**Exercise:** Reproduce exactly the lines from the line containing "kernel.py::686 to complete in instruction I-3177" through the last line of the listing, and no others.

**Task material:**
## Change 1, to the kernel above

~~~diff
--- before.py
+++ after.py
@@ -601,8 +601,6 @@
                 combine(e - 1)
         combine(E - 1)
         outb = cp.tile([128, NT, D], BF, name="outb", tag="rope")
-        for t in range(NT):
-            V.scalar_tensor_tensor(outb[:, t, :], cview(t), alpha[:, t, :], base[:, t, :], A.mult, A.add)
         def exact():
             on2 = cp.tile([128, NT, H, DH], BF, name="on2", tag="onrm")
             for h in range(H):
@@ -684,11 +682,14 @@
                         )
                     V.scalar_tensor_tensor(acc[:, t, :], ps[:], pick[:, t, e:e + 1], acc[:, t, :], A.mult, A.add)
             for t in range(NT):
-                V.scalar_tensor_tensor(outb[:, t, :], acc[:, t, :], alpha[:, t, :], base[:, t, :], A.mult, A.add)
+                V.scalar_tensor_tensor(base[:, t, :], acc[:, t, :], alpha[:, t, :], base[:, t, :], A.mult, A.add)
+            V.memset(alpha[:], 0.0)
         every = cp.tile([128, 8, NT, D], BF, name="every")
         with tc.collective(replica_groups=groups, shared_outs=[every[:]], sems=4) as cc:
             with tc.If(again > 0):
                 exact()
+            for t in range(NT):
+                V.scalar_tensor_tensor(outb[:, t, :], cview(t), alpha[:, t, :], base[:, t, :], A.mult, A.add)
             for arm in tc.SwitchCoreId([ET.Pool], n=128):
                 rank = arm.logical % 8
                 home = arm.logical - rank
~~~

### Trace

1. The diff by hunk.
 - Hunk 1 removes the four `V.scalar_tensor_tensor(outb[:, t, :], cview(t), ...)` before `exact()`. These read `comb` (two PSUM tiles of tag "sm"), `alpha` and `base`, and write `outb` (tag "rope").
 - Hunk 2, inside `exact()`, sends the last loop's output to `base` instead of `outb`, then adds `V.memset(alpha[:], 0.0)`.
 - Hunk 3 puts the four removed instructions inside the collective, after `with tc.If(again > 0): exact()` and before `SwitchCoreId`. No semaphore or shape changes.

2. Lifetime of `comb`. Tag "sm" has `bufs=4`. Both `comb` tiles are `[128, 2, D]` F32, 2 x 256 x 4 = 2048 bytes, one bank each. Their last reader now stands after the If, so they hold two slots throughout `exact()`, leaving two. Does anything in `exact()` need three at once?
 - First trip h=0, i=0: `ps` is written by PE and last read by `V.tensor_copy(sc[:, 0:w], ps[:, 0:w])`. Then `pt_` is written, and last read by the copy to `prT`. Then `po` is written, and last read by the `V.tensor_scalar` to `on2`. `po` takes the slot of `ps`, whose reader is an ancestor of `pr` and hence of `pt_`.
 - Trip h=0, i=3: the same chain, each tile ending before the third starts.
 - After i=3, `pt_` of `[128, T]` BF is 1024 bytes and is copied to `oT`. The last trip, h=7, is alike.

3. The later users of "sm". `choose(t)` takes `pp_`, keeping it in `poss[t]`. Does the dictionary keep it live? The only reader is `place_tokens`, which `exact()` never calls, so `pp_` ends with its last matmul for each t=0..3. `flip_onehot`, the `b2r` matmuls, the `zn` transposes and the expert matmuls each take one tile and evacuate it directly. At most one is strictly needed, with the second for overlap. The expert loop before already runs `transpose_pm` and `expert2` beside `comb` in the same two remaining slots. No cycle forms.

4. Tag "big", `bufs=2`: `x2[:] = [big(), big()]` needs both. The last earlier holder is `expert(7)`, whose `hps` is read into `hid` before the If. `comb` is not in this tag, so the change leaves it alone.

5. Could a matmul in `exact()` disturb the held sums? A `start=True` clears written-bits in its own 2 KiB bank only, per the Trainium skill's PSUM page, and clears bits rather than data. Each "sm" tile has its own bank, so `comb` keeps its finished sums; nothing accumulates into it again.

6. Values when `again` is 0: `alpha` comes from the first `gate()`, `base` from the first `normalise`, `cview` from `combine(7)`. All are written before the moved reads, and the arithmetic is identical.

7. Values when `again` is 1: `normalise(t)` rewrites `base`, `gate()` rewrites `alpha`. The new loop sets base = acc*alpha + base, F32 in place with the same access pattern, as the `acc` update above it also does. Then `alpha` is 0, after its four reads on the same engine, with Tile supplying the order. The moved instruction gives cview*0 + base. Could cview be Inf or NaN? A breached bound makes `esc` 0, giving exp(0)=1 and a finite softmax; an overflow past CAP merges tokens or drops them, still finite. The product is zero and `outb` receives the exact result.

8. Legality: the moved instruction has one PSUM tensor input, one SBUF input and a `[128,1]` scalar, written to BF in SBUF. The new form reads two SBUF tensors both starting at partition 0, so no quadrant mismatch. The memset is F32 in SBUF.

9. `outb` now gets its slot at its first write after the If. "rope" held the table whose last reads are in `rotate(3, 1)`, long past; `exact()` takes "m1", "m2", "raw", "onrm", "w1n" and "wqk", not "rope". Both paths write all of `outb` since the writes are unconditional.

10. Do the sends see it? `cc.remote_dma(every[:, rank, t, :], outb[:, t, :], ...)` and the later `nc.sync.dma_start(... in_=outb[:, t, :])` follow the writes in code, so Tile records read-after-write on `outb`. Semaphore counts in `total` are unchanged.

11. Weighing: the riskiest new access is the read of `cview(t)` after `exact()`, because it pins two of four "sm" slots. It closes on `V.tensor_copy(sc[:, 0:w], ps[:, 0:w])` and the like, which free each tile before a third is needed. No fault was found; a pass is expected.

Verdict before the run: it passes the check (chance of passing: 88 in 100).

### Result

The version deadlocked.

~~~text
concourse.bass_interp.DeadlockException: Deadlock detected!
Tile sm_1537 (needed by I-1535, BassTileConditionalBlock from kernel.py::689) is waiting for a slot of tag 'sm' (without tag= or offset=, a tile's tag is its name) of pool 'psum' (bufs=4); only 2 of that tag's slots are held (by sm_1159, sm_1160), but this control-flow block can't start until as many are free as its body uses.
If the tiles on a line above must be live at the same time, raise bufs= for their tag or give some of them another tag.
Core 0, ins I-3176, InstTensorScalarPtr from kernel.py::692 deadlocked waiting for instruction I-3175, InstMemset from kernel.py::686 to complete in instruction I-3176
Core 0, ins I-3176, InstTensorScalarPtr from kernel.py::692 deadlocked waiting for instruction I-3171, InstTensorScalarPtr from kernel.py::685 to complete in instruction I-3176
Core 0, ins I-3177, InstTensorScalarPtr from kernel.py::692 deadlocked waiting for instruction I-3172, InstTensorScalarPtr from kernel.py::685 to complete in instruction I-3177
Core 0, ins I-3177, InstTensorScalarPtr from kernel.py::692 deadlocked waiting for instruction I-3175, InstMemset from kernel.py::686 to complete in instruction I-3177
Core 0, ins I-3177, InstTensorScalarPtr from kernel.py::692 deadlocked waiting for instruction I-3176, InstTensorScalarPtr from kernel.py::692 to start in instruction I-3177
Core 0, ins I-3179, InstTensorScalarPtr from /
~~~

**Solved problem:**
Core 0, ins I-3177, InstTensorScalarPtr from kernel.py::692 deadlocked waiting for instruction I-3175, InstMemset from kernel.py::686 to complete in instruction I-3177
Core 0, ins I-3177, InstTensorScalarPtr from kernel.py::692 deadlocked waiting for instruction I-3176, InstTensorScalarPtr from kernel.py::692 to start in instruction I-3177
Core 0, ins I-3179, InstTensorScalarPtr from /
~~~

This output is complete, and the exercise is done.